For at least 150 years attitudes towards sex have been changing, and these shifts have made many words obsolete. The social setting changes. For example the decriminalization of homosexuality in Germany has made Paragraph 175 of the penal code historical. Gradually we may expect words reflecting those fateful numbers to change. Finally, there is a new factor: political correctness, which leads to language policing. There are reasons for being uneasy about this tendency. However, it also makes one think. The expression fag hag is not only misogynistic, but does a great injustice to the women it describes who are not hags and whose intention in associating with gay men are purely honorable. Likewise, dinge queen (for someone who prefers African American partners) seems gratuitously insulting.

To some extent the tendency of words to fade and finally retreat from the field is countered by the detoxification trend, whereby words like queer and dyke are recovered.

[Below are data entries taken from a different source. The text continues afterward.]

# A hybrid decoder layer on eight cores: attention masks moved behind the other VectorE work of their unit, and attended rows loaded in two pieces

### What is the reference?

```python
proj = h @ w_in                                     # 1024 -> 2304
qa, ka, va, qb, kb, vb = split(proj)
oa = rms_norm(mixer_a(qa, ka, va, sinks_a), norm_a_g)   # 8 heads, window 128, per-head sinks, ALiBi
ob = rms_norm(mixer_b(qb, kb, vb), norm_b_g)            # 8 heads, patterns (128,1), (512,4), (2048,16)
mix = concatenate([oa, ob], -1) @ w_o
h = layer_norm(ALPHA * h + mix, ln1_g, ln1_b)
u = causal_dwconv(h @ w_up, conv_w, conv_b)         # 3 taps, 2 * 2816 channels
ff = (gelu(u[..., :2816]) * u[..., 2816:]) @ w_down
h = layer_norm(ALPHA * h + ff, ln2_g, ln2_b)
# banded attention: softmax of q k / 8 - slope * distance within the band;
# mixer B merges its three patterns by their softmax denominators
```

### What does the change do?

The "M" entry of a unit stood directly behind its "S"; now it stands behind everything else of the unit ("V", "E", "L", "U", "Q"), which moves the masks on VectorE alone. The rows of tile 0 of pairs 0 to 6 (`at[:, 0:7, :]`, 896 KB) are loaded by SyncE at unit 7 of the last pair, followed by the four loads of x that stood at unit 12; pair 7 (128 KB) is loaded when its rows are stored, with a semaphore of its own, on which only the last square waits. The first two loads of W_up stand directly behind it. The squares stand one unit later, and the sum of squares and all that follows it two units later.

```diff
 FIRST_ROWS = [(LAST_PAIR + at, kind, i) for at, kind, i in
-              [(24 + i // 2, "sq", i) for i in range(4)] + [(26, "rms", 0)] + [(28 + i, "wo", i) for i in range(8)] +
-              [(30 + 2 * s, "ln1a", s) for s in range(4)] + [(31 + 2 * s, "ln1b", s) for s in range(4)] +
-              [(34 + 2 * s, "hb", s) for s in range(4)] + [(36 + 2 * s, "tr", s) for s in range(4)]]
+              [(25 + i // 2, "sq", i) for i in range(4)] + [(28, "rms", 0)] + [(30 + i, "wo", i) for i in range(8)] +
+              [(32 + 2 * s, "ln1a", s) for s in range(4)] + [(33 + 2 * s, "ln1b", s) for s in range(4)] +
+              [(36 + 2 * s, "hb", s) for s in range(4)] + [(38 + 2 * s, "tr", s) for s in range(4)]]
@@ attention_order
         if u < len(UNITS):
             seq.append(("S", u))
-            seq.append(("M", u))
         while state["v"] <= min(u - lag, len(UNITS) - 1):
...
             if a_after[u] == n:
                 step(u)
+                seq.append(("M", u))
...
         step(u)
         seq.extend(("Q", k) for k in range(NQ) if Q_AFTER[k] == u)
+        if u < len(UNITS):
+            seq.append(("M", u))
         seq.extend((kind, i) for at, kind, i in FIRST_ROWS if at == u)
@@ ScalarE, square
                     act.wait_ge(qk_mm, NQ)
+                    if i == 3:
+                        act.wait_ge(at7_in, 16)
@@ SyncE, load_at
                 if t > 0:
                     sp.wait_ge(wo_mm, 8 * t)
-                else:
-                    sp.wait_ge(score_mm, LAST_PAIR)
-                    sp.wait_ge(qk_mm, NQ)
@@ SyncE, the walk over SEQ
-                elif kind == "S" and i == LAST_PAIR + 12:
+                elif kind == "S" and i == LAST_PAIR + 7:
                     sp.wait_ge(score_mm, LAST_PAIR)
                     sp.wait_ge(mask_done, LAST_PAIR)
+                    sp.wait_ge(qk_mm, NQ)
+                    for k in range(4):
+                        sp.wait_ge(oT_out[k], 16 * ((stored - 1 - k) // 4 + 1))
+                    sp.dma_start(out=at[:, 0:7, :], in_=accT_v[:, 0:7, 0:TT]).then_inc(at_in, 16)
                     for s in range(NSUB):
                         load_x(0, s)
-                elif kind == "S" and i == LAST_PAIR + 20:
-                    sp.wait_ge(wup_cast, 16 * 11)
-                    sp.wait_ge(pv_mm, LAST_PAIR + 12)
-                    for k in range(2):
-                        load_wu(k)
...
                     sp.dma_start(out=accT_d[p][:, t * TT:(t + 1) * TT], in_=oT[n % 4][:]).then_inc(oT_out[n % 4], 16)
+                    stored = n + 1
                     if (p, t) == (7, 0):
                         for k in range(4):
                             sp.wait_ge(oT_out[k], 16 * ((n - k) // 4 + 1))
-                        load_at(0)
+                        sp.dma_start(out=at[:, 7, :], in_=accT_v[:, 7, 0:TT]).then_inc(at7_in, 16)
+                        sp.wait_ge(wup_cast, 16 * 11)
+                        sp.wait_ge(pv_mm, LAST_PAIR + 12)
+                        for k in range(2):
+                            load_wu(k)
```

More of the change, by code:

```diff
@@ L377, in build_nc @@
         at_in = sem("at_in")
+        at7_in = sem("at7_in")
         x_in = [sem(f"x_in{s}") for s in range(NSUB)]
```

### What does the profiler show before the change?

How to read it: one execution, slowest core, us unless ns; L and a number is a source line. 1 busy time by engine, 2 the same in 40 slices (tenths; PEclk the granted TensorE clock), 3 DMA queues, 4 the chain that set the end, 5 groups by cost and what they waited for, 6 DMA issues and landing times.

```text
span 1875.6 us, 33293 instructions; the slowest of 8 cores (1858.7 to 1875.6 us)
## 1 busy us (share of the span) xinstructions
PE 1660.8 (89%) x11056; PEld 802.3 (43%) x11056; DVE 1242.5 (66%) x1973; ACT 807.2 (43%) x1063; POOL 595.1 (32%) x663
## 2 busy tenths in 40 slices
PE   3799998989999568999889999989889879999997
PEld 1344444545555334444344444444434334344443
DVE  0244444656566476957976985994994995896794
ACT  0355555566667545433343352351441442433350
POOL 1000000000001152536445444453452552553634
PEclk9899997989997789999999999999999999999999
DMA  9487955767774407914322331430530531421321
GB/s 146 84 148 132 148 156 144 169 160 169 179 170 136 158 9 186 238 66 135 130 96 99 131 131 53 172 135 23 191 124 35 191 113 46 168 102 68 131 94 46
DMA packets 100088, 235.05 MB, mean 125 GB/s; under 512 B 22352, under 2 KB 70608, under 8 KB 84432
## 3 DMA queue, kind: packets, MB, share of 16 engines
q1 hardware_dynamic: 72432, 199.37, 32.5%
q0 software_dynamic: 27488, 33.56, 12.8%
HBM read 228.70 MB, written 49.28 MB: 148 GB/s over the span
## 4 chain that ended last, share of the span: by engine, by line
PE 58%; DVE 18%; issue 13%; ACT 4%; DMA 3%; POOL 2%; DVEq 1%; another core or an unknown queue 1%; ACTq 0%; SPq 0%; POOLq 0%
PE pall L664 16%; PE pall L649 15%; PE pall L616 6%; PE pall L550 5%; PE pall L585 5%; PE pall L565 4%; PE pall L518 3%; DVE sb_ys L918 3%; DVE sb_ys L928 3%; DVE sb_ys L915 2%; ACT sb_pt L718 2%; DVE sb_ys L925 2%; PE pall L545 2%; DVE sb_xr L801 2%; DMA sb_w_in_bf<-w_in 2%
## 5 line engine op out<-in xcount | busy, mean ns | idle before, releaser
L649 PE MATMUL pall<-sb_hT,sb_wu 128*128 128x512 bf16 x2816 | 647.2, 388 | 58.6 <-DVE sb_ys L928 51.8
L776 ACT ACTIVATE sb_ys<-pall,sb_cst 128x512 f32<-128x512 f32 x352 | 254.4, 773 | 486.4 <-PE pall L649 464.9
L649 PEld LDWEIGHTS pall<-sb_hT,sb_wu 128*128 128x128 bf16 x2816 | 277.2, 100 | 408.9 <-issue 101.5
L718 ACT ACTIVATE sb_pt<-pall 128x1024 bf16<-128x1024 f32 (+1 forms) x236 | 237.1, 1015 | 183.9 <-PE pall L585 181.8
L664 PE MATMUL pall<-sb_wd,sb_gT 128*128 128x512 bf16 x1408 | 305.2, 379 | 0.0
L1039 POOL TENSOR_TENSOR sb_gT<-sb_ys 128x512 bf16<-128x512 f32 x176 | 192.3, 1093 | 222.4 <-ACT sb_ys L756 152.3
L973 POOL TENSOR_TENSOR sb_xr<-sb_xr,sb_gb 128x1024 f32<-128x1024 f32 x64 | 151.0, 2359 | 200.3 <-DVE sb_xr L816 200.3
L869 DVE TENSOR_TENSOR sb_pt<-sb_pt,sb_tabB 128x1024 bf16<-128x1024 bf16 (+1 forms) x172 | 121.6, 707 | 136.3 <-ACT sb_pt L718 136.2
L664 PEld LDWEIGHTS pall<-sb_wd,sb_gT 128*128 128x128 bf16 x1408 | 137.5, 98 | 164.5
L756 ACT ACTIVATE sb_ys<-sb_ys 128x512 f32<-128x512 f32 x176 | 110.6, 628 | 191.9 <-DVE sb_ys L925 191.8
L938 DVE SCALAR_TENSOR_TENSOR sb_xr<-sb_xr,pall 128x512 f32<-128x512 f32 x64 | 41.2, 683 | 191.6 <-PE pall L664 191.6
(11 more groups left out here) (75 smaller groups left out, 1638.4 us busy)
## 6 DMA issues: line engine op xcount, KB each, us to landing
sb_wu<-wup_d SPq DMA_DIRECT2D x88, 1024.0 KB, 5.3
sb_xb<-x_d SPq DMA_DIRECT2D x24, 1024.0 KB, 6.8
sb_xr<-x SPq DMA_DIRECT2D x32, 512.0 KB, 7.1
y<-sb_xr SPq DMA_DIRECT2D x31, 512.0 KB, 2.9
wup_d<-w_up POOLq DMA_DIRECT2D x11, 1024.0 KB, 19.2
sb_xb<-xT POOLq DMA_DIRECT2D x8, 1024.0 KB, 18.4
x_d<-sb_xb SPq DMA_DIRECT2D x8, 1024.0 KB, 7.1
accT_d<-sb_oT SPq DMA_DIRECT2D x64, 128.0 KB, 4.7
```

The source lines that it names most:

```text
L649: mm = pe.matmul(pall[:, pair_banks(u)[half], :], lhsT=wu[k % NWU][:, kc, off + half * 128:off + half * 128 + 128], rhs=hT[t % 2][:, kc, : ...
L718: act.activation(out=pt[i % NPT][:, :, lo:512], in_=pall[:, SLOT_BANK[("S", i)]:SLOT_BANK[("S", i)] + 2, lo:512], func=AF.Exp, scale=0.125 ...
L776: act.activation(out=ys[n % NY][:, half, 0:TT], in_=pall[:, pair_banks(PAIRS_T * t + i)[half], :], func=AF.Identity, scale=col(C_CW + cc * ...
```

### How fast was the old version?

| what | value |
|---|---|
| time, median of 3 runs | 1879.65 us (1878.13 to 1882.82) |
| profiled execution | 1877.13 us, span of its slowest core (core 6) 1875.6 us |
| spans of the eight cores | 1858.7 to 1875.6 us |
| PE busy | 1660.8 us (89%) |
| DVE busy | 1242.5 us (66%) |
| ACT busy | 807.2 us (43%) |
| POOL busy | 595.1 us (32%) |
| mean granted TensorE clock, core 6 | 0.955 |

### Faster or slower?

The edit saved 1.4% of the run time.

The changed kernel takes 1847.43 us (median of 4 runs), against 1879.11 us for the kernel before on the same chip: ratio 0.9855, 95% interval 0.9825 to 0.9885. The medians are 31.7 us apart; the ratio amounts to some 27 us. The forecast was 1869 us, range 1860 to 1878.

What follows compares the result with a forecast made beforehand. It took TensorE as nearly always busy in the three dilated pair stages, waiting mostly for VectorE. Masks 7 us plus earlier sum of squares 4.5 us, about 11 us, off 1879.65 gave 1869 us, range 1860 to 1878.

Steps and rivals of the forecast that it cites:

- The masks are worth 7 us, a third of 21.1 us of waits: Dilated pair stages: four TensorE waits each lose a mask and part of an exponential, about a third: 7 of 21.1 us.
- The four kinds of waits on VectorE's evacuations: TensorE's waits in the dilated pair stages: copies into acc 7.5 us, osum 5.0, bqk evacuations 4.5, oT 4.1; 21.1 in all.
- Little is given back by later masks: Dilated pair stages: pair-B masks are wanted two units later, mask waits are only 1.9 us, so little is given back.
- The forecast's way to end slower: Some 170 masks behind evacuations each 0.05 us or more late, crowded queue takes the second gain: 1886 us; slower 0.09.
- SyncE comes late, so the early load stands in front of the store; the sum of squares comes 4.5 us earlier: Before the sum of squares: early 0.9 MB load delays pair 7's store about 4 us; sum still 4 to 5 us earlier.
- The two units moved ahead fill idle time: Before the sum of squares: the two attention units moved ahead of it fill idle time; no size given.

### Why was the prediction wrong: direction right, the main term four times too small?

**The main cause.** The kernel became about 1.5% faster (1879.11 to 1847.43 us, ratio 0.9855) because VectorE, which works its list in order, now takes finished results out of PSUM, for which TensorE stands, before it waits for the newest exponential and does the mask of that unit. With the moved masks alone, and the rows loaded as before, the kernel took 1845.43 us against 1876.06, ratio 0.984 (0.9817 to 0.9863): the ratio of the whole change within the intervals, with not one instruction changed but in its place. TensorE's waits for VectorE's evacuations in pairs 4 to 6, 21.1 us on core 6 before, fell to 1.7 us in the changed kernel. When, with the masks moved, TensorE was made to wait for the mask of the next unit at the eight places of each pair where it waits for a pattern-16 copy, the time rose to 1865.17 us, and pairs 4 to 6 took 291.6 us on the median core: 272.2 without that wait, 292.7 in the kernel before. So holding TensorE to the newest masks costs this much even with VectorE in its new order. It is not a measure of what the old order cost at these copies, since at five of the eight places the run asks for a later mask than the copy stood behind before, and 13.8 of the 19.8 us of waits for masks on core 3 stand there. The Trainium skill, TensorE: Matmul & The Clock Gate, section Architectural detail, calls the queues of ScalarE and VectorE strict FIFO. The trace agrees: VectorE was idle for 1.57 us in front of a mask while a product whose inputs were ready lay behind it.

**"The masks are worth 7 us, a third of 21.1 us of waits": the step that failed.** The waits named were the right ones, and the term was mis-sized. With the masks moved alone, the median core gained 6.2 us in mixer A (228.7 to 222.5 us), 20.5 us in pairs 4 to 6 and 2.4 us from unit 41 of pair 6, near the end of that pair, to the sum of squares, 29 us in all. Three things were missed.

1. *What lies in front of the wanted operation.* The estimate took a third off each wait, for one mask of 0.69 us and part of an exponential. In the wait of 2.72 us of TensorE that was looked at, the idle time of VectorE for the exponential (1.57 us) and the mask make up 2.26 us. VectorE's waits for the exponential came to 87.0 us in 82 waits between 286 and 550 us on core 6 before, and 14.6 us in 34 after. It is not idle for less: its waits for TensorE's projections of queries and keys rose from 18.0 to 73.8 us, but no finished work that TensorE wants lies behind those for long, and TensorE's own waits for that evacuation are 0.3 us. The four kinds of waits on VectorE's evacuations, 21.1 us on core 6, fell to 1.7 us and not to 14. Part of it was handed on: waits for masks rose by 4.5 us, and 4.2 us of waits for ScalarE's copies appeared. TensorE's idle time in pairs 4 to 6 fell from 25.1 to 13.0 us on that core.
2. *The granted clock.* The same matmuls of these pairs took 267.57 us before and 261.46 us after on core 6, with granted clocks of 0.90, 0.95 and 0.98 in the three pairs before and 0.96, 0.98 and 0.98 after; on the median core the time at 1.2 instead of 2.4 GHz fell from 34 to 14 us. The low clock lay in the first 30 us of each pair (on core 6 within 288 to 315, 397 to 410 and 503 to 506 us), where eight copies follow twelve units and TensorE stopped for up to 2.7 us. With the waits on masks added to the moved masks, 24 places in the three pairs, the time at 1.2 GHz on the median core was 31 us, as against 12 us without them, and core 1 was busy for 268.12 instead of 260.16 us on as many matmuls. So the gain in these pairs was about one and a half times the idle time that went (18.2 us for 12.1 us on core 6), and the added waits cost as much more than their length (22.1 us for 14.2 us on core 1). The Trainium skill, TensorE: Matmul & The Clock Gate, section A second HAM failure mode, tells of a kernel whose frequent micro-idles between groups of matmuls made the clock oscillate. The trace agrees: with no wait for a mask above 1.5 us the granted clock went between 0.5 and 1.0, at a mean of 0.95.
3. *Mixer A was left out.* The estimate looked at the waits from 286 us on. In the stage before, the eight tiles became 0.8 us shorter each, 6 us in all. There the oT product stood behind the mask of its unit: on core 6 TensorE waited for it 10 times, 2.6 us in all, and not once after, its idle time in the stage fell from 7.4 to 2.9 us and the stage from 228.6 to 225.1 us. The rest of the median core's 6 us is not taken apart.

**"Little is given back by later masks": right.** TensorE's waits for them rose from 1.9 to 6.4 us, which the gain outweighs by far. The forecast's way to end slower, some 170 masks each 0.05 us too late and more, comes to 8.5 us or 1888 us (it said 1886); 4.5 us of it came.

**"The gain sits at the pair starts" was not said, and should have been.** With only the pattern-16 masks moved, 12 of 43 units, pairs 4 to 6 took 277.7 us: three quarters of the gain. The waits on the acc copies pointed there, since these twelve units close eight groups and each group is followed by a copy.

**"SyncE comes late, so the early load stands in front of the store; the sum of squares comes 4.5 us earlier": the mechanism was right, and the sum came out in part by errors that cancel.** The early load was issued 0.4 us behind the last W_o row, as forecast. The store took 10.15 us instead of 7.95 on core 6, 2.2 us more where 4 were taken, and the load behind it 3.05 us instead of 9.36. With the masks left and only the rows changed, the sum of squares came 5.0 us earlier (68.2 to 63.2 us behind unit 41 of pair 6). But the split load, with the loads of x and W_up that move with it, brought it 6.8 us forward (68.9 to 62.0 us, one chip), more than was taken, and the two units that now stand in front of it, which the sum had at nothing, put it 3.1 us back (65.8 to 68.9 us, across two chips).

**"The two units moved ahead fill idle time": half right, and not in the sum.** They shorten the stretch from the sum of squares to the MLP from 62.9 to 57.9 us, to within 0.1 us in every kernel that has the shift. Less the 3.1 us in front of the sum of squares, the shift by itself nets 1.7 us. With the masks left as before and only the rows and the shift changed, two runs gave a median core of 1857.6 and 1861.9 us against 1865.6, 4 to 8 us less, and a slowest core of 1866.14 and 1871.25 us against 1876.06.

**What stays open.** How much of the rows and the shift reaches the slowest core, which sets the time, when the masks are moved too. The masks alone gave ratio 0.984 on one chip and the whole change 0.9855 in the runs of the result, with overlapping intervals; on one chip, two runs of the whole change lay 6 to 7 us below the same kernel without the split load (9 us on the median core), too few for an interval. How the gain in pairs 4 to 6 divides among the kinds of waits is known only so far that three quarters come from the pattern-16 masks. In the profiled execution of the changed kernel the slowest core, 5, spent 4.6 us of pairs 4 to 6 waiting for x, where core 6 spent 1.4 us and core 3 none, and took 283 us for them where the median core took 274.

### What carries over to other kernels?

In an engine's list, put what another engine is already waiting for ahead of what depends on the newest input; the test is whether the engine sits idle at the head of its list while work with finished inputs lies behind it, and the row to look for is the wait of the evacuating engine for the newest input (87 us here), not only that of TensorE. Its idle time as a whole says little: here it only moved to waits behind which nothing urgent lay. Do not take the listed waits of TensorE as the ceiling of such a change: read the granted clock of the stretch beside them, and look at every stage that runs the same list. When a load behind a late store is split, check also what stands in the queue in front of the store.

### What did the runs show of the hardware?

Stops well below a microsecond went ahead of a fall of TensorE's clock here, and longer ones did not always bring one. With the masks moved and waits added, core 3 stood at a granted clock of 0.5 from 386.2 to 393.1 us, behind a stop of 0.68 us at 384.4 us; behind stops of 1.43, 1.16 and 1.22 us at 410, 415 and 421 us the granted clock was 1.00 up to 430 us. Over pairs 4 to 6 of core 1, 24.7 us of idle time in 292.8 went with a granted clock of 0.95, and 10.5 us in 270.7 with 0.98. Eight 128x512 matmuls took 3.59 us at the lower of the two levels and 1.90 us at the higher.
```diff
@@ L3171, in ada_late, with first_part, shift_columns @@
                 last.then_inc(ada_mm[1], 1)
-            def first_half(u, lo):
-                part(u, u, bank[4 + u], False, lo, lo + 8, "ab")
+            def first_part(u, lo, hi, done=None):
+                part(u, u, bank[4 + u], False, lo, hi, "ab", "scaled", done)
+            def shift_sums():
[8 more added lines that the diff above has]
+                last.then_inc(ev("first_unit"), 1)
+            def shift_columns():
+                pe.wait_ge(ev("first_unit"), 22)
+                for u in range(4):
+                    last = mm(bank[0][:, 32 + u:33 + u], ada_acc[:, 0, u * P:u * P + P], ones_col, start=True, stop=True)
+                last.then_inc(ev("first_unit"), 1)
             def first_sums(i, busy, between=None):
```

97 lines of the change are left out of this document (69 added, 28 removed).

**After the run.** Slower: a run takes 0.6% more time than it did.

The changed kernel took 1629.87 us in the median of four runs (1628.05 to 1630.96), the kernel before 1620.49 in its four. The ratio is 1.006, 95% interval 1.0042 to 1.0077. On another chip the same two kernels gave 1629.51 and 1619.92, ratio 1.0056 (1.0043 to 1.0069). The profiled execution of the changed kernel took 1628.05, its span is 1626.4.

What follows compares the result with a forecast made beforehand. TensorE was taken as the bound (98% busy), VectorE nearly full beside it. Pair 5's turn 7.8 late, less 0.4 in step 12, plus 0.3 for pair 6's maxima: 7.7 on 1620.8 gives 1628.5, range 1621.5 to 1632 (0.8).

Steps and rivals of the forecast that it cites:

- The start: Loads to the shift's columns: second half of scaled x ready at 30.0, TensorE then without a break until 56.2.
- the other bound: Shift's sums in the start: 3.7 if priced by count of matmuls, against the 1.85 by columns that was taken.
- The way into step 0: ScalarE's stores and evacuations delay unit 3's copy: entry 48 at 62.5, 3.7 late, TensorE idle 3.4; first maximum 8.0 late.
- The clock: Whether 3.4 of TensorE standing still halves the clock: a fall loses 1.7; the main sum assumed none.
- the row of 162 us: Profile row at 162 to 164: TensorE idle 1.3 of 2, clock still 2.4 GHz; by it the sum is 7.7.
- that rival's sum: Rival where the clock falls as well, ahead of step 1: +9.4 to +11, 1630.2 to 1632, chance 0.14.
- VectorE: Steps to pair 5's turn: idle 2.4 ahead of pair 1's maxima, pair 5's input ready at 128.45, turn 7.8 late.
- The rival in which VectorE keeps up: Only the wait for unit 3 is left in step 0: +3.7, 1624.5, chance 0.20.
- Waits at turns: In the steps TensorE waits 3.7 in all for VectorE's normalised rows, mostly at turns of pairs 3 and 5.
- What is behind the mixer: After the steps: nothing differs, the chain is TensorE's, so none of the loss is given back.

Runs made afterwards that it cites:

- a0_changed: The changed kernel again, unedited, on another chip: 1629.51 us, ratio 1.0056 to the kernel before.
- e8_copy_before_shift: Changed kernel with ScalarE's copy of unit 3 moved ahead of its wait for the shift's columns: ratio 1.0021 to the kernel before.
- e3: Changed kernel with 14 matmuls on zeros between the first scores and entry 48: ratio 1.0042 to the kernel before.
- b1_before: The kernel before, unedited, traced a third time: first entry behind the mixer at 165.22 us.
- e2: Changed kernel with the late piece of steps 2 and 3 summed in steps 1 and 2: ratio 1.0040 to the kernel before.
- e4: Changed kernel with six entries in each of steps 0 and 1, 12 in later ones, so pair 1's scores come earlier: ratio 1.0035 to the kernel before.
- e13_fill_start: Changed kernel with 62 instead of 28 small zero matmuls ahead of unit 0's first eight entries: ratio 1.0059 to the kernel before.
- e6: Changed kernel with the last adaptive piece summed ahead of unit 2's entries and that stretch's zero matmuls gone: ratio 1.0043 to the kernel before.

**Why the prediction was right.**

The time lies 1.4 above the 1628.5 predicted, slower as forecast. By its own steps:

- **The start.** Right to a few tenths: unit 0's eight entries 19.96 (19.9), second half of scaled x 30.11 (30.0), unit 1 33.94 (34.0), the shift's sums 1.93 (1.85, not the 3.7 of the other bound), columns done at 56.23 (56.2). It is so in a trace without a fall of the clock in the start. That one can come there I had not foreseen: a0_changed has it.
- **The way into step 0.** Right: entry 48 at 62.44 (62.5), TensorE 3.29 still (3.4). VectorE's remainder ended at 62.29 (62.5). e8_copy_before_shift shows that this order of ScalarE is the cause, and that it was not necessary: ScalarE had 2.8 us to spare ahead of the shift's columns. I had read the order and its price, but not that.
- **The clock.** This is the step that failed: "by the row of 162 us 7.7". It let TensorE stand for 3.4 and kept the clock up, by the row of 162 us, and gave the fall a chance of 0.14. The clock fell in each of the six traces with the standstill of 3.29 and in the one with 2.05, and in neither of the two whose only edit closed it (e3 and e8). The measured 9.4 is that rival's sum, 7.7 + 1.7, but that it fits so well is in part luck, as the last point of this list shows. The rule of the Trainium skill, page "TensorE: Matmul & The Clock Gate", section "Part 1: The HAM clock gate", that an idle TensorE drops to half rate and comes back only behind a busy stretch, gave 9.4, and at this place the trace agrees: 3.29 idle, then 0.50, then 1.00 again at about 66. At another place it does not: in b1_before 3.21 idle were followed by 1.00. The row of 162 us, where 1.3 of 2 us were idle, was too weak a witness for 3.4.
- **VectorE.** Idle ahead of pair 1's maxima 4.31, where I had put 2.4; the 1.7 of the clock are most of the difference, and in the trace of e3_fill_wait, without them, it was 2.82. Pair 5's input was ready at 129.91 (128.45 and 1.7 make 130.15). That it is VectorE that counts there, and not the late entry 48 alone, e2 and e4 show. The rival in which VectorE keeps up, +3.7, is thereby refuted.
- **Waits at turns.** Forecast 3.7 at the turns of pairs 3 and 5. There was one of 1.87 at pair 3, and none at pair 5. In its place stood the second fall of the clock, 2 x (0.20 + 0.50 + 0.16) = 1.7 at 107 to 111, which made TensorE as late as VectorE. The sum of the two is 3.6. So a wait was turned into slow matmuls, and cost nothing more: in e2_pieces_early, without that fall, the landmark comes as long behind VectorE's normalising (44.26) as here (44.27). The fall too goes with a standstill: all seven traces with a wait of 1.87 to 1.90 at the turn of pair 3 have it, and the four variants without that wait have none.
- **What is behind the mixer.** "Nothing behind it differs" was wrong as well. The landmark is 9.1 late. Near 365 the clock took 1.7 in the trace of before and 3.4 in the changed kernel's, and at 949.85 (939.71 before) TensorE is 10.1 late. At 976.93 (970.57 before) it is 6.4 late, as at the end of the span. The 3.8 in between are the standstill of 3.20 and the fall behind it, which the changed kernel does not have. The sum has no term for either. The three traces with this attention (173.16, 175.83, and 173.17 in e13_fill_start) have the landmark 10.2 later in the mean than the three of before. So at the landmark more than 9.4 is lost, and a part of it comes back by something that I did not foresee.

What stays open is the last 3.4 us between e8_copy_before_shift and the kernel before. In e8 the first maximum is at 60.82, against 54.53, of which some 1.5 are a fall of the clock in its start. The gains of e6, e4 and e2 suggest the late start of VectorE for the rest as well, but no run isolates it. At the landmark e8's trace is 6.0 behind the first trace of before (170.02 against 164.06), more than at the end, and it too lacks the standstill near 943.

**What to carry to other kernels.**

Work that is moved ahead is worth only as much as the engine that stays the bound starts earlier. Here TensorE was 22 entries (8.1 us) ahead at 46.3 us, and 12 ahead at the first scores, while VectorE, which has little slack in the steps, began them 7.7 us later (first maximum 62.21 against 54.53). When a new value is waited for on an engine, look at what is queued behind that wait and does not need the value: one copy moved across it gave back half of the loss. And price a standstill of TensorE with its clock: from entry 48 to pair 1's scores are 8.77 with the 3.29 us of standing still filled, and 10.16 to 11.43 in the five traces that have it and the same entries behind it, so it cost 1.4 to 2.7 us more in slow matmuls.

So far, however, this trend is not general, and many abusive words have not had their “renaissance.” A good thing, too.

INTERLINGUAL BORROWING AND INTERNAL SHIFT OF MEANING

When the vocabulary of one language is less developed than another with which it is in contact, one finds the migration of words from the richer language to the less evolved one. In the field discussed in this book the greatest interlingual source of borrowing has been the classical languages, Greek and Latin. However, English has borrowed extensively from French; now French is returning the compliment. In the technique known as calque, a native word or words is reinterpreted in the light of a meaning common in the donor language, e.g. armario. A classic example of double borrowing is French gai becoming English gay becoming French gay.

Most borrowings in Western languages are from other Western languages. Today, though, the homolexicon may be undergoing an influx from Japanese, thanks to the popularity of manga and anime.

Semantic shift (change of meaning) is particularly important in the field covered by this book. Such recycling of words has partly to do with economy. It is easier to adapt an existing word, equipping it with a new meaning, than to coin a new term. Recycling also has the advantage of concealment. When first introduced, a recycled term may be used freely without outsiders catching on. For most people water sports are surfing, waterskiing and the like. For some gay men, however, the term refers to urolagnia, erotic play involving urine. There may be a certain mischievous delight in flaunting the expression in front of “rubes” who haven’t a clue as to what is really being discussed.

Slang and argot tend to be economical, making use of the device of polysemy, the assignment of multiple meanings to a single word. Adding a new meaning to an existing word is easier than inventing something out of whole cloth, or importing it from abroad. Foreign imports are, of course characteristic of the intelligentsia, whose members often travel and wish to advertise their cosmopolitanism.